• _TASK INPUTS_:
★ ★ ★
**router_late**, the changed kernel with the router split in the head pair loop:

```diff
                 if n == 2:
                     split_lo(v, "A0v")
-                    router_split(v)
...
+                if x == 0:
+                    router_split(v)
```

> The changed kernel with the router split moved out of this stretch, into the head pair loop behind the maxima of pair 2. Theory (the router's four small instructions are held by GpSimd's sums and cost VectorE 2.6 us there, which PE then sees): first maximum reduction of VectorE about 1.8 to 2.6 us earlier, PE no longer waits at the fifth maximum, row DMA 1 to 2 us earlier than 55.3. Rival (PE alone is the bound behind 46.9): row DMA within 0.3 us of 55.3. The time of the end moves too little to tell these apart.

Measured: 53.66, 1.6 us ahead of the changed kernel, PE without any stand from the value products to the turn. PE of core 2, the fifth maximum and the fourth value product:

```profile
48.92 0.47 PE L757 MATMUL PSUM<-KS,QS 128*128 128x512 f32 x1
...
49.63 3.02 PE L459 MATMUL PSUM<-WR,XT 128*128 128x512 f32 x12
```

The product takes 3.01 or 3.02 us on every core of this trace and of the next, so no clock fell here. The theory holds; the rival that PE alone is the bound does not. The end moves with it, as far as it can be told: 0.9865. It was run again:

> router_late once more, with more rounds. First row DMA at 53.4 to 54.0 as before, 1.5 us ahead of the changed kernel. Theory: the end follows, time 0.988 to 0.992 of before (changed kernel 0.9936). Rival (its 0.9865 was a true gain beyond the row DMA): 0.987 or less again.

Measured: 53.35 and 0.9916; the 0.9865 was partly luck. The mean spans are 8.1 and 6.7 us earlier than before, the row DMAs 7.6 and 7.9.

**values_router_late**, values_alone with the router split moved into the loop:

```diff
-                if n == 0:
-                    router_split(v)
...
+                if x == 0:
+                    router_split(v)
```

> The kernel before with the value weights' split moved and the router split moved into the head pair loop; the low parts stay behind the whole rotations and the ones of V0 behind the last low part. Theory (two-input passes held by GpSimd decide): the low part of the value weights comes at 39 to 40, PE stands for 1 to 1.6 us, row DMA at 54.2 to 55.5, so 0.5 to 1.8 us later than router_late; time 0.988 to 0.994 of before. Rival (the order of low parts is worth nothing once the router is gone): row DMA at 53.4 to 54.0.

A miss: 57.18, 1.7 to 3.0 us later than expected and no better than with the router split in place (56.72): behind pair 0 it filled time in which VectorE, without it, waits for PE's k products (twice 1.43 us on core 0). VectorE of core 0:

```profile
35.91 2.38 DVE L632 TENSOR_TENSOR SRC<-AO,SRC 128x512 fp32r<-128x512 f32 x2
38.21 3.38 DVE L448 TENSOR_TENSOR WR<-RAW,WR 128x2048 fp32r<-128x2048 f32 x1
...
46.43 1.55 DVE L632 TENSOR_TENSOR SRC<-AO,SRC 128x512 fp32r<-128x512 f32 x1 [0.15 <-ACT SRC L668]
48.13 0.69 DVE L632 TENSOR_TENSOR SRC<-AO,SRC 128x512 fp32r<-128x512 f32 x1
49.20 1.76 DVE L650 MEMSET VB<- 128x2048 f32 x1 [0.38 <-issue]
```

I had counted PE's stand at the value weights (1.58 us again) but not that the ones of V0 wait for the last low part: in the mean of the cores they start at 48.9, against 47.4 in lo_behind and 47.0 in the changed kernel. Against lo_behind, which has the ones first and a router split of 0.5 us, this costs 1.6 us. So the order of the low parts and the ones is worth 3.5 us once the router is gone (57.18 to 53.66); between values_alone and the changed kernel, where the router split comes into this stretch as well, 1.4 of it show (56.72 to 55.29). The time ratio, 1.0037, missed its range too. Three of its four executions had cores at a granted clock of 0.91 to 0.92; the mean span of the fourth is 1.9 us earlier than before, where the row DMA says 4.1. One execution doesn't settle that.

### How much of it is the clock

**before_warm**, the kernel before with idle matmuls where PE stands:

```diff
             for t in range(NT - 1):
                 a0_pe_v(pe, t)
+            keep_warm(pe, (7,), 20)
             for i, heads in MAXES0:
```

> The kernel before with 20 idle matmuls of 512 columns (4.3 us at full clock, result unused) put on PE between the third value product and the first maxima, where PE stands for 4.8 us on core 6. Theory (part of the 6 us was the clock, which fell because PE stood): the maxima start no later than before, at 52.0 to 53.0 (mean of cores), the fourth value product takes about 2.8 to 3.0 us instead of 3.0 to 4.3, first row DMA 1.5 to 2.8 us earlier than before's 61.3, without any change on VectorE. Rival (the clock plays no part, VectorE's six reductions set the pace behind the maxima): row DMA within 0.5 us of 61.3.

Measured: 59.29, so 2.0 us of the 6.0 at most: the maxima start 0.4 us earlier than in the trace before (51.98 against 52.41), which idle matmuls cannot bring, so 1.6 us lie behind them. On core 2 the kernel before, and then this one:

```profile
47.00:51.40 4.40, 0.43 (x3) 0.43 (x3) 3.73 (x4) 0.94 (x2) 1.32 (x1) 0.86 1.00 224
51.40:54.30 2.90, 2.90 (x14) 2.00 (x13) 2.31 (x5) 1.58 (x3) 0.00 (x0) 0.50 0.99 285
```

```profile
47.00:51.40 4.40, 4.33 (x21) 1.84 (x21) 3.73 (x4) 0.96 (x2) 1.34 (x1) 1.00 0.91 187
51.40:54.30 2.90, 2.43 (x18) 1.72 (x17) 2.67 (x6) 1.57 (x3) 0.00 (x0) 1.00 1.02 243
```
★ ★ ★
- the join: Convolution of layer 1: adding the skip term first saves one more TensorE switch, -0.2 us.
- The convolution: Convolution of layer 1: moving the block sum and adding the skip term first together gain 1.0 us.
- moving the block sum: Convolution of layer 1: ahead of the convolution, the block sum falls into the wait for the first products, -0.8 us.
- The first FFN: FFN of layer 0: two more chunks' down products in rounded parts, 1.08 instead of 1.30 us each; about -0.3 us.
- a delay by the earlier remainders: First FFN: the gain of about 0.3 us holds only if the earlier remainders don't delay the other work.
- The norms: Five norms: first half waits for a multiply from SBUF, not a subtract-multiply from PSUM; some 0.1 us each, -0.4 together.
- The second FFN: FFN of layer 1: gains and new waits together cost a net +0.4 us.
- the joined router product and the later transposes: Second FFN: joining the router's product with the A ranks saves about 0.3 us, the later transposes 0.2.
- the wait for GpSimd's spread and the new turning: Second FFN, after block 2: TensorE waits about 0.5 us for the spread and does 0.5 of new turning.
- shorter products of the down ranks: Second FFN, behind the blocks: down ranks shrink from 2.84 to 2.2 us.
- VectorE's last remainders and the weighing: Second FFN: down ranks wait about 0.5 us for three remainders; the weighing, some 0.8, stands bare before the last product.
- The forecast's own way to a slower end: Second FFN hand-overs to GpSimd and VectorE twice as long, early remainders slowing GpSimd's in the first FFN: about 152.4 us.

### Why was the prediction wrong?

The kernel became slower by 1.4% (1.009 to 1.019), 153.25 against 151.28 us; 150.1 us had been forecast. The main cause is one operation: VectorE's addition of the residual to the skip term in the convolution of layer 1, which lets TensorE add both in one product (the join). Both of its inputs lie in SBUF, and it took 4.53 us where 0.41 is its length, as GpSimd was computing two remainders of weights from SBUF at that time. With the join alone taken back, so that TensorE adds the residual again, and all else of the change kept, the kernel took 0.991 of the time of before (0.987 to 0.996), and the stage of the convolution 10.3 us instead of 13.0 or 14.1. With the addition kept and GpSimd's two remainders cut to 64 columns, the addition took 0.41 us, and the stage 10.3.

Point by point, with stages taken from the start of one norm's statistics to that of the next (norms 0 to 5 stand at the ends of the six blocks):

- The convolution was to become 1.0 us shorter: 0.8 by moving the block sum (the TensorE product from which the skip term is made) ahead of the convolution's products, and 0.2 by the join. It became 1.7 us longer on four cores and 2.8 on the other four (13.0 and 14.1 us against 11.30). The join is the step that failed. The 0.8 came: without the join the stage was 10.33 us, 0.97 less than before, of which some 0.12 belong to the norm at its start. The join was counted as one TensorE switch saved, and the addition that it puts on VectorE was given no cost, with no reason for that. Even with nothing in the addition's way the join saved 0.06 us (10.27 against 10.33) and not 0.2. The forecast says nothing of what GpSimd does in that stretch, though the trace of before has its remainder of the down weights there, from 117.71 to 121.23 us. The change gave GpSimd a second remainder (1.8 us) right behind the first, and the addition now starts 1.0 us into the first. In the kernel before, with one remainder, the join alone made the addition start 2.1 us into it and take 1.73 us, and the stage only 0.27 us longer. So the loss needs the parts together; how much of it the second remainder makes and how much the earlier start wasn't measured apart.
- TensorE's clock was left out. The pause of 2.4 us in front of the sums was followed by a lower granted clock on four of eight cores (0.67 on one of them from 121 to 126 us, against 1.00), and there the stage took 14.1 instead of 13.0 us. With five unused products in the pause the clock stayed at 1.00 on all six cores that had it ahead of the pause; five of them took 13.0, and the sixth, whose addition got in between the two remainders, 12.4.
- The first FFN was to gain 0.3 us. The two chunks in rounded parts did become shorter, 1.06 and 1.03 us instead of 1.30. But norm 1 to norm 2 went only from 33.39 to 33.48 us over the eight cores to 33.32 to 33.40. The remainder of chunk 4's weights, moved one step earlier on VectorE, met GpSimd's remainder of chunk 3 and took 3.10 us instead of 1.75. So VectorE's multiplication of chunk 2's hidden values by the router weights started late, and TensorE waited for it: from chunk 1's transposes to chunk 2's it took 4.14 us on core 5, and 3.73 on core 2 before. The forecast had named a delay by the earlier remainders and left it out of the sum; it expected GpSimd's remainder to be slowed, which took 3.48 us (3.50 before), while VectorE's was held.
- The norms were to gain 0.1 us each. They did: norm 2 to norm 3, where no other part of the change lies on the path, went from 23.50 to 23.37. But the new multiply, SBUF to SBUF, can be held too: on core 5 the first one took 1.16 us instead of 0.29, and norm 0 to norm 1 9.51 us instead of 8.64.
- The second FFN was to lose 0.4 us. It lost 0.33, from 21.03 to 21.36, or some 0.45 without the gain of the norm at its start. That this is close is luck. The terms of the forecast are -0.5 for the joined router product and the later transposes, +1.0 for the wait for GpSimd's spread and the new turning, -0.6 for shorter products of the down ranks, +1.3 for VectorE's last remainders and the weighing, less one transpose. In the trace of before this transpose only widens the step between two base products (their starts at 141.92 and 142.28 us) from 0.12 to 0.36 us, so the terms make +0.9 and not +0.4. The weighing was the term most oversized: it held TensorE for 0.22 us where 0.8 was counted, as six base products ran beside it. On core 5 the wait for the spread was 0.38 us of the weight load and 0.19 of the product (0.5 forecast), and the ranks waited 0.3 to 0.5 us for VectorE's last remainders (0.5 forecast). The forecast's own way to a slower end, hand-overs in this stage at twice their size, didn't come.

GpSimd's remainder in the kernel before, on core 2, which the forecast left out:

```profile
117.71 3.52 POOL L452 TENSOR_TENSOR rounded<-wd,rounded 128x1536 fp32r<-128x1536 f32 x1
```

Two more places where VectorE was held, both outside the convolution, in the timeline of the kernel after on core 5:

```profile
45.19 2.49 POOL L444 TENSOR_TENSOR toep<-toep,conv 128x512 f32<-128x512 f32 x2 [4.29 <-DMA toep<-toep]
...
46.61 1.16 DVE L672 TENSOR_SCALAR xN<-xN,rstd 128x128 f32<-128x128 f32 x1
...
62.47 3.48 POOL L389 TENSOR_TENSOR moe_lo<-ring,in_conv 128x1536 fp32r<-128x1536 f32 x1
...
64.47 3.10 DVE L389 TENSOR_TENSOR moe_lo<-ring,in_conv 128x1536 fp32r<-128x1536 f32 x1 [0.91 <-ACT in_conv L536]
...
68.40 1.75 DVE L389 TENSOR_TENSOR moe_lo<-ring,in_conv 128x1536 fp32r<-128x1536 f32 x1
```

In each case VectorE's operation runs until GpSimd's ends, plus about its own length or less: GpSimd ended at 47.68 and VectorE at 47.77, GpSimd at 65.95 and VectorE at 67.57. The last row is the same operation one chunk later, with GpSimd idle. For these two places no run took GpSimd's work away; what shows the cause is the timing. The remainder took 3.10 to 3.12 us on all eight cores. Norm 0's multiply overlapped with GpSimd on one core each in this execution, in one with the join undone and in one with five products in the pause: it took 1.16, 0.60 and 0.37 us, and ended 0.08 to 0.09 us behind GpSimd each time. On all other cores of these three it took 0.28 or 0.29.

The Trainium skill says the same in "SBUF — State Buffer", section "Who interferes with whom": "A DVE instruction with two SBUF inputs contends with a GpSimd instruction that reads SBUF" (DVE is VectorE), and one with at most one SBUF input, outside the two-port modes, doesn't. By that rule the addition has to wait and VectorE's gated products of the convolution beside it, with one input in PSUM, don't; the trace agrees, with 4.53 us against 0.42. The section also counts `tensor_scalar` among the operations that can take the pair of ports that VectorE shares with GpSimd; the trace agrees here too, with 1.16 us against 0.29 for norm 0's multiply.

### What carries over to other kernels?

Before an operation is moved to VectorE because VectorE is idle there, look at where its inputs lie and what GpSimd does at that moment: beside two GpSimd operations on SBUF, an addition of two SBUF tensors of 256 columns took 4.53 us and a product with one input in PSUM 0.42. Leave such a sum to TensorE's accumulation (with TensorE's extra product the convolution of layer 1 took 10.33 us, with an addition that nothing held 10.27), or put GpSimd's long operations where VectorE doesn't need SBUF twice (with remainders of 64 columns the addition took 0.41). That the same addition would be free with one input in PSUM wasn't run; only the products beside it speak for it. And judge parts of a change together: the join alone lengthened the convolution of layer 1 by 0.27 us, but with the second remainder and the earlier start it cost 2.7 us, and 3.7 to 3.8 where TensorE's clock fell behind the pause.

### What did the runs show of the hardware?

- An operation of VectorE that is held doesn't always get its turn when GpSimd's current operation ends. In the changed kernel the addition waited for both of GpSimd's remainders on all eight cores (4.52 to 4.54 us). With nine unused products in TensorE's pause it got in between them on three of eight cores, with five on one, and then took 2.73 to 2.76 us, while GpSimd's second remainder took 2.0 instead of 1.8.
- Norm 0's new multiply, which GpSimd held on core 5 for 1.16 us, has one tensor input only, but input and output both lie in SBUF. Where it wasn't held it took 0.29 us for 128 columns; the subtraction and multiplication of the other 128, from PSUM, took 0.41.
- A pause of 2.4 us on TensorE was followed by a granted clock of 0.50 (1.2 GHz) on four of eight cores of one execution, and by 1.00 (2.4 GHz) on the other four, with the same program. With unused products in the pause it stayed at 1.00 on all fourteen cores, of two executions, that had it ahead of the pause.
★ ★ ★
• _WHAT THIS TASK INVOLVES_:
Which lines hold the word "unused"? Copy each of them from the records.

• _EXPECTED OUTPUT_:
> The kernel before with 20 idle matmuls of 512 columns (4.3 us at full clock, result unused) put on PE between the third value product and the first maxima, where PE stands for 4.8 us on core 6. Theory (part of the 6 us was the clock, which fell because PE stood): the maxima start no later than before, at 52.0 to 53.0 (mean of cores), the fourth value product takes about 2.8 to 3.0 us instead of 3.0 to 4.3, first row DMA 1.5 to 2.8 us earlier than before's 61.3, without any change on VectorE. Rival (the clock plays no part, VectorE's six reductions set the pace behind the maxima): row DMA within 0.5 us of 61.3.
- TensorE's clock was left out. The pause of 2.4 us in front of the sums was followed by a lower granted clock on four of eight cores (0.67 on one of them from 121 to 126 us, against 1.00), and there the stage took 14.1 instead of 13.0 us. With five unused products in the pause the clock stayed at 1.00 on all six cores that had it ahead of the pause; five of them took 13.0, and the sixth, whose addition got in between the two remainders, 12.4.
- An operation of VectorE that is held doesn't always get its turn when GpSimd's current operation ends. In the changed kernel the addition waited for both of GpSimd's remainders on all eight cores (4.52 to 4.54 us). With nine unused products in TensorE's pause it got in between them on three of eight cores, with five on one, and then took 2.73 to 2.76 us, while GpSimd's second remainder took 2.0 instead of 1.8.
- A pause of 2.4 us on TensorE was followed by a granted clock of 0.50 (1.2 GHz) on four of eight cores of one execution, and by 1.00 (2.4 GHz) on the other four, with the same program. With unused products in the pause it stayed at 1.00 on all fourteen cores, of two executions, that had it ahead of the pause.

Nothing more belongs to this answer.